Par ignorance et par hypocrisie, certain.e.s féministes de salon ont cru bon de dénoncer les errements d’une langue française dont les structures morphologiques et grammaticales refléteraient, renforceraient et légitimeraient la discrimination dont sont victimes les femmes en France. Ils accusent ainsi les marques de genre – celles qui distinguent les noms masculins des noms féminins («la porte » et « le portail » par exemple) – de manifester, par leur injuste distribution, un inacceptable mépris envers… les femmes. Des règles morphologiques « supporteraient » donc servilement les injustices sexistes et, par leur puissance normative, leur conféreraient une sorte de légitimité académique ; ainsi en est-il du toit qui domine injustement la maison. La réalité est tout autre ! Les marques de genre ont fort peu à voir avec une indication de sexe. Le français possède en fait deux genres morphologiques, l’un est dit masculin, l’autre est dit féminin. Il s’agit bien de marques de genre, permettant de lier entre eux les mots, et non pas d’indicateurs de sexe. En bref, tous les noms sont, en français, distribués en deux ensembles ; l’un qui exige par exemple l’article « la » ou « une » ; l’autre qui impose « le » ou « un » ; l’un qui activera la forme « petite » de l’adjectif, l’autre la forme « petit ». Le sens d’un nom ne permet pas, dans la plupart des cas, de prédire à quel ensemble il appartient. On voit donc combien il est absurde d’engager aujourd’hui une lutte des classes… grammaticales, alors qu’elles sont constituées de façon essentiellement aléatoire. Voir dans une convention morphologique sans aucune signification, un complot machiste, manifeste une totale ignorance des faits linguistiques, mais aussi une coupable hypocrisie. La distribution des noms en deux genres a une vertu essentielle, celle d’accorder les adjectifs et les participes passés avec les noms auxquels ils se rapportent. 

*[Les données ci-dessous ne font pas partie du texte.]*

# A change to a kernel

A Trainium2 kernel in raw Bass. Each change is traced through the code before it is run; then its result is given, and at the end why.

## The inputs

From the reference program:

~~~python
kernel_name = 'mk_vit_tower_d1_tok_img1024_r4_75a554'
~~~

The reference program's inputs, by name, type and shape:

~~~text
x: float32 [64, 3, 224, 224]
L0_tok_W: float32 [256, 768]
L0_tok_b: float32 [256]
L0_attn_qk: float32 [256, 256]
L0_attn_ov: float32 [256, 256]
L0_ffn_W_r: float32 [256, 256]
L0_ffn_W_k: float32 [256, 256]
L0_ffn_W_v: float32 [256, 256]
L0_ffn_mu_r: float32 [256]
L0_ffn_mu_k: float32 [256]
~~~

J’ai personnellement une conscience aiguë du caractère inadmissible de la discrimination sexuelle. Je trouve absolument insupportable qu’elle sévisse encore aujourd’hui dans la vie politique, professionnelle ou familiale. Mais choisir le terrain linguistique pour mener cette bataille nécessaire, en mélangeant règle grammaticale et marques de sexe, c’est confondre les luttes sociales et le badinage de salon. Seule une maîtrise plus justement partagée de la langue française pourra permettre à tous les citoyens de notre pays, d’où qu’ils viennent, de ne considérer aucune différence comme infranchissable, aucune divergence comme inexplicable, aucune appartenance comme un ghetto identitaire. Nous devons donc à tous ceux que l’on accueille, d’où qu’ils viennent, le meilleur de notre langue, afin qu’ils puissent être compris au plus juste de leurs intentions et comprendre avec la plus grande vigilance. Ce n’est donc pas dans le foisonnement de particularismes langagiers, qui stigmatisent plus qu’ils ne distinguent, que réside la clé d’une intégration harmonieuse. Tous ceux qui sont accueillis dans ce pays ont droit à une langue commune juste, précise et… créative ; il est de notre devoir de la leur offrir, il est de leur devoir de la chérir.